Review Vision 2030 journey

Information PS Jerome Ochieng' (centre) views an artist's impression of the National Data Centre at Konza Technocity in Makueni County on July 20, 2020.

On June 10, 2008, then-President Mwai Kibaki launched a comprehensive economic blueprint — the Kenya Vision 2030. In 2030, the country would be an industrialising, middle-income economy providing a high quality of life. This was to be achieved through realisation of planned economic, social and political developments.

However, with its implementation lifespan past halfway, Kenyans are increasingly getting unsettled with the overweening emphasis being put on huge capital infrastructure projects than on the rest.

Implementation is an elitist venture with large incomes flowing to procurement businesses in the oligarchy. In 2014-2020, Kenya became a lower-middle income economy and was ranked highest globally in the increase of dollar millionaires, rivalling major economies like China and the US. Ironically, the World Bank predicts that over a fifth of Kenyans will still be below the poverty line in 2030.

Economic burden

Vision 2030 has overstrained Kenya’s capital capacity, subjecting the economy to a heavy debt burden with stalled projects. Rigorous infrastructural campaigns without a definitive economic gain have plunged nations into an irreversible depression that crippled the economy. A good example is the ‘Miracle of Africa’ in Cote d’Ivoire, during the 31-year reign of Felix Boigny.

 As K. Ali Akkemik writes in Industrial Development in East Asia, rapid development is achievable through a joint adoption of macroeconomics and industrial policies.
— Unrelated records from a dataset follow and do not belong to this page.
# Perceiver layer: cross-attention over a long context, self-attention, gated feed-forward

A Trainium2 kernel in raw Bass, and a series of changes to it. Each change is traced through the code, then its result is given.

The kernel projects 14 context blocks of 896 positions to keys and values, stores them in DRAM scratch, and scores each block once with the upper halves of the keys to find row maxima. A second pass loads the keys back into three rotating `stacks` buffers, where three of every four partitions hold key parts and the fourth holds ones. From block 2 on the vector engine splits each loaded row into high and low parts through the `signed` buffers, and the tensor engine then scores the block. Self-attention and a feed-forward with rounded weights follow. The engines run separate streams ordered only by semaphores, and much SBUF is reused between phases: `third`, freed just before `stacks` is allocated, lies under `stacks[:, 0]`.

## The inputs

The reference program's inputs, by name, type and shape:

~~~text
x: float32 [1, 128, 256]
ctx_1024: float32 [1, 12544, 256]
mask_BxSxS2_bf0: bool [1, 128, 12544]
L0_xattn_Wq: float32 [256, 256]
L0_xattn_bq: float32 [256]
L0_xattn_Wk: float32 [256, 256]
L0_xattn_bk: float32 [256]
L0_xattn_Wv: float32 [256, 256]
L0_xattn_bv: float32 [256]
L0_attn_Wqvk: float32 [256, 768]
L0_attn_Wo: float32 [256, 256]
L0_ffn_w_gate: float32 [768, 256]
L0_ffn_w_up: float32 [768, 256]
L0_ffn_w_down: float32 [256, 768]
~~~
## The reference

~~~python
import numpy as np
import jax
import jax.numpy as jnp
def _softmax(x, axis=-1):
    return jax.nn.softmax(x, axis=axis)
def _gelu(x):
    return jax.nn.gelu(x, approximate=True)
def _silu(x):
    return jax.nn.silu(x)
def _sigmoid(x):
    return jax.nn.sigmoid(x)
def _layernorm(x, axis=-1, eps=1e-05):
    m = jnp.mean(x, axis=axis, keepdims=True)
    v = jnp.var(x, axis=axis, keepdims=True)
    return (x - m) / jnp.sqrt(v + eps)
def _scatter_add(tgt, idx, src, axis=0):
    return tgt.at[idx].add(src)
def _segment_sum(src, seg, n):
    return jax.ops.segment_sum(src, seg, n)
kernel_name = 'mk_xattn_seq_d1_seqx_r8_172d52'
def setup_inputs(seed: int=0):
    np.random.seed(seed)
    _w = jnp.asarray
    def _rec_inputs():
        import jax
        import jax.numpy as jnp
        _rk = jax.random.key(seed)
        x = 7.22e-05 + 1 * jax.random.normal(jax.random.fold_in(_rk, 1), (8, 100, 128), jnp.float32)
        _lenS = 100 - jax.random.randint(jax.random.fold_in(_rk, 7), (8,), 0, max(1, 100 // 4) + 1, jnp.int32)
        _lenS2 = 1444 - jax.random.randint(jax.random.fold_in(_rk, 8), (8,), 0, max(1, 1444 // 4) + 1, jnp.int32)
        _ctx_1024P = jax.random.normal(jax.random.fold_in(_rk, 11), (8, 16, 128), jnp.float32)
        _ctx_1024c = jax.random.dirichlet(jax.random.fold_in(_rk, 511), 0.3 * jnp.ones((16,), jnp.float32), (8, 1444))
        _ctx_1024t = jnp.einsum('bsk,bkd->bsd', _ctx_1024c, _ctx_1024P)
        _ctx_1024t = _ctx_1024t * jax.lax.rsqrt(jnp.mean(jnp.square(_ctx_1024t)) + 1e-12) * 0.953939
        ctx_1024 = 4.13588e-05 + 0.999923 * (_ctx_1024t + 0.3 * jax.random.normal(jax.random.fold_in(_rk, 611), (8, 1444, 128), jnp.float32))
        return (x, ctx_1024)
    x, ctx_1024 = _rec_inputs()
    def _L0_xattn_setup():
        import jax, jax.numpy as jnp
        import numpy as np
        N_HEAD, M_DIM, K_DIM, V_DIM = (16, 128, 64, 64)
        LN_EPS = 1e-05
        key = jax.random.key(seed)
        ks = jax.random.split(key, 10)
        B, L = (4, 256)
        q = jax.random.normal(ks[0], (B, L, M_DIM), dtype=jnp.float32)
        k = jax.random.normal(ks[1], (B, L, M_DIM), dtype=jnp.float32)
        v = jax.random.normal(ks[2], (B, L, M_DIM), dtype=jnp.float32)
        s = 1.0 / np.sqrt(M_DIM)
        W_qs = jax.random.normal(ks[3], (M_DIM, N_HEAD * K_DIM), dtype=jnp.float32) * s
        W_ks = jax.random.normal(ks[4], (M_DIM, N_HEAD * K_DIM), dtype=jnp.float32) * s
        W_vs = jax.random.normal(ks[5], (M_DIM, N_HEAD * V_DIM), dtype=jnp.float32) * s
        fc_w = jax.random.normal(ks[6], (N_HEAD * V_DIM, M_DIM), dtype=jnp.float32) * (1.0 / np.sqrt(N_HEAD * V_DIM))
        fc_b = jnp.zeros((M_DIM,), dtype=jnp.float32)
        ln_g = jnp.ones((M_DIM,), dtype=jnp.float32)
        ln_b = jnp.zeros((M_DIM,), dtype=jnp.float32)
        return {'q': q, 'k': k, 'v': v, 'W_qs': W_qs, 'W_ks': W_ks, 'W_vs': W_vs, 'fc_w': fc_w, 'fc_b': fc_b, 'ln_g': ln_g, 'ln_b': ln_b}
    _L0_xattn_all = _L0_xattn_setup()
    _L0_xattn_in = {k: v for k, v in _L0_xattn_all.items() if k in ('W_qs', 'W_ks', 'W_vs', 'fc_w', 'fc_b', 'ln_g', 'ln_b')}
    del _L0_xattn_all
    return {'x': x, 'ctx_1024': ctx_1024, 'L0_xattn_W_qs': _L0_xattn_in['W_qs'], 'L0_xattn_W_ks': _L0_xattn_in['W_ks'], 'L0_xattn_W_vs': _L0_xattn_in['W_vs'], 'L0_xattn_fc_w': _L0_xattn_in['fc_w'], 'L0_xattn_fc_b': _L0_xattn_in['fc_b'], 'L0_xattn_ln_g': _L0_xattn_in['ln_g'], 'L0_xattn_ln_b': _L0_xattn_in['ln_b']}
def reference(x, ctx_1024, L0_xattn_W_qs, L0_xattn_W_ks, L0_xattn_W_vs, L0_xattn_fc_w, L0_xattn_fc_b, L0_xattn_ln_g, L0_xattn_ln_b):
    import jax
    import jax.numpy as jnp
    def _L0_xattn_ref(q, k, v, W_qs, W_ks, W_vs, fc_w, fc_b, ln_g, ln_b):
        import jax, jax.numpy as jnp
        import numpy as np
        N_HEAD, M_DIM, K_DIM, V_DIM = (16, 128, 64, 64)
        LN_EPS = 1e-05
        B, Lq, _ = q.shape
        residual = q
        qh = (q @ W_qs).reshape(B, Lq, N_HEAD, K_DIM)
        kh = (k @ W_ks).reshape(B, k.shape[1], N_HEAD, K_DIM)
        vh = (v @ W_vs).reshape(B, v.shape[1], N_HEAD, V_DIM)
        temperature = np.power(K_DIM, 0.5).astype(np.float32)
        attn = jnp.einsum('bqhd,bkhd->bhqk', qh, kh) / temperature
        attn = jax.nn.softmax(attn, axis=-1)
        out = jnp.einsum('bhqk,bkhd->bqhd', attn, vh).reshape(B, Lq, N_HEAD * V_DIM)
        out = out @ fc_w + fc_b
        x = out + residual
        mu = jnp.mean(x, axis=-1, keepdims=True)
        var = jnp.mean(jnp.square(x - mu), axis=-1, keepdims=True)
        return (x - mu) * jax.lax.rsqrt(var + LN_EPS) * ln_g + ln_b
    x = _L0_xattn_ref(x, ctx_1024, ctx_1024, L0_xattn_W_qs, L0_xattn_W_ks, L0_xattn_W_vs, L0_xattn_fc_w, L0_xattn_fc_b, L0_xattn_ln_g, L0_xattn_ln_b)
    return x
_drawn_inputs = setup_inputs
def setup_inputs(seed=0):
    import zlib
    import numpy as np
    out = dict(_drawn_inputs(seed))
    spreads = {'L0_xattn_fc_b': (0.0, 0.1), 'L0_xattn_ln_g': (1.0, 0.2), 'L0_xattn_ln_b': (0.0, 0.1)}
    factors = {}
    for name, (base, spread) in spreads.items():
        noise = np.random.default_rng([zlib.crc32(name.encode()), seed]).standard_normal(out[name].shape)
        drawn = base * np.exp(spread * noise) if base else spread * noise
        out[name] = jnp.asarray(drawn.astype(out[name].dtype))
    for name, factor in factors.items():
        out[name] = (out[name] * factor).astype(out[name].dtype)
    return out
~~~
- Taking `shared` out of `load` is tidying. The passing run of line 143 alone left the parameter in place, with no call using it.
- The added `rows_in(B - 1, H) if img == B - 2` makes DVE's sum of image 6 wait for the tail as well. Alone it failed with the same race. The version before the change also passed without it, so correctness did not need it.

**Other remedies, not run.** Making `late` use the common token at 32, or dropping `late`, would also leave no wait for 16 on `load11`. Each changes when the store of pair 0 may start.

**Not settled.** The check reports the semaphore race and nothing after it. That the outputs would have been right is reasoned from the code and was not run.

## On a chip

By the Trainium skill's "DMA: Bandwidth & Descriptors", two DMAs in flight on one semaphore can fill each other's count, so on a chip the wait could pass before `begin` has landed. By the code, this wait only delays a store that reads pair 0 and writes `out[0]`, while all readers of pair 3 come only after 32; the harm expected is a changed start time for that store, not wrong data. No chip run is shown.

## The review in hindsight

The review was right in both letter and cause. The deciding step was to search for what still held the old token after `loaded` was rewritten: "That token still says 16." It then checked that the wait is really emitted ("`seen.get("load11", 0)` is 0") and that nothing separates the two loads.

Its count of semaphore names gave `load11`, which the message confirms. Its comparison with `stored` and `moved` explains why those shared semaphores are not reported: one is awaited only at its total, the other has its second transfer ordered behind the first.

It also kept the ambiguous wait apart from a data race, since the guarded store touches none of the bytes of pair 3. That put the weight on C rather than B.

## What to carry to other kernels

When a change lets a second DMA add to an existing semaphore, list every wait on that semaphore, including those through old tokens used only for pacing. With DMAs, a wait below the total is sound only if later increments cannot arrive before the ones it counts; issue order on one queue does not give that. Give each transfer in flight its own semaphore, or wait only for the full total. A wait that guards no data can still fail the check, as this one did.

A linear growth in private investments would put the infrastructure facilities into economic use and expand revenue collection bases.
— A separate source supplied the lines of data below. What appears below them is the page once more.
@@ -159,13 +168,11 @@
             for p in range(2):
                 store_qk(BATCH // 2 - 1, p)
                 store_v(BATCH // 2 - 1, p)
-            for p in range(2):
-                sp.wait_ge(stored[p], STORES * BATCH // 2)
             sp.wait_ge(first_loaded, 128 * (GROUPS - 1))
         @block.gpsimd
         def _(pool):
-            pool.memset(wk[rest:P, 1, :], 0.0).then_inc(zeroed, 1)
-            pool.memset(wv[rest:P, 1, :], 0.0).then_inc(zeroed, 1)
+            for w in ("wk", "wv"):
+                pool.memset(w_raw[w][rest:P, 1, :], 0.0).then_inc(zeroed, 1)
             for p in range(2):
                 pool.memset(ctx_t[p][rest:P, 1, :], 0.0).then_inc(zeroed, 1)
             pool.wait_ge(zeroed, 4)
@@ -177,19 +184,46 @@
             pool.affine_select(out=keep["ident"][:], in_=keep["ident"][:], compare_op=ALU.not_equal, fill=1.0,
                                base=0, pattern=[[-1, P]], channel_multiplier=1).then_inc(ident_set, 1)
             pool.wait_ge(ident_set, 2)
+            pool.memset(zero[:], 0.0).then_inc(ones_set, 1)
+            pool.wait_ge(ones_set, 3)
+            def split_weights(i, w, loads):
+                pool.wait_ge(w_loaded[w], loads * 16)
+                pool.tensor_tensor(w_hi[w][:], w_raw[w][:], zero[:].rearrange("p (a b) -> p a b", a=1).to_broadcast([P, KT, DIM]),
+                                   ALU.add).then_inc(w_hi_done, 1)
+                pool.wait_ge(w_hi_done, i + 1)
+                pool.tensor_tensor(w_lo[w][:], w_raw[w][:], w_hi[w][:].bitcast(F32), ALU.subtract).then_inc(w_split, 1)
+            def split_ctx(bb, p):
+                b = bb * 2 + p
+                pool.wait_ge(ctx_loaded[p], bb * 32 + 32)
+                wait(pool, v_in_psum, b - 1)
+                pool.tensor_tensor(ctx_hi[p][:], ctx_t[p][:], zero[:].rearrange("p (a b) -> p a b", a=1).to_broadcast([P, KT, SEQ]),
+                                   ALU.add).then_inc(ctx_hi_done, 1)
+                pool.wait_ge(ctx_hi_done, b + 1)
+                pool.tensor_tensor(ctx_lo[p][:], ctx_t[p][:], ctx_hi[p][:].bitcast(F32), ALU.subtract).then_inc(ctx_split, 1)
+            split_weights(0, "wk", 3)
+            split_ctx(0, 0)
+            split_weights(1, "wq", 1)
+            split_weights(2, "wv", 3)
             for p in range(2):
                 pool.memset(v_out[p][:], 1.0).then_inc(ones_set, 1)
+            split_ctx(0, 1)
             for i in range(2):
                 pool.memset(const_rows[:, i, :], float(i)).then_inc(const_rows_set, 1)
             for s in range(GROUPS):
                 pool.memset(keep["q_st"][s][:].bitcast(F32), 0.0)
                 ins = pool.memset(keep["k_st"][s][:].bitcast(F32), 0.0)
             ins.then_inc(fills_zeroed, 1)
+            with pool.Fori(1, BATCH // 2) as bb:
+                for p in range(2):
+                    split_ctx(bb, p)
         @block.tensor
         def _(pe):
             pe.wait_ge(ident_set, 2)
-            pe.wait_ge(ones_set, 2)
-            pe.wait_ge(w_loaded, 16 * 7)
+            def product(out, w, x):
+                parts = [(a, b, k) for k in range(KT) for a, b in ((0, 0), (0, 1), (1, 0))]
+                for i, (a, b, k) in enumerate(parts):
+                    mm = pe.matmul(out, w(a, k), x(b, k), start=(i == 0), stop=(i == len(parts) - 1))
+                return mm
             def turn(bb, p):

When Lee Kuan Yew identified Singapore Port as the single-most vital infrastructure project for his government, he wooed Western traders and assemblers to bring in their South East Asia bases.

Vision 2030 talks of expansion of agriculture, industry and services with industrial parks on the northern corridor and an agricultural scheme along Lapsset corridor. But there is nothing happening on that front.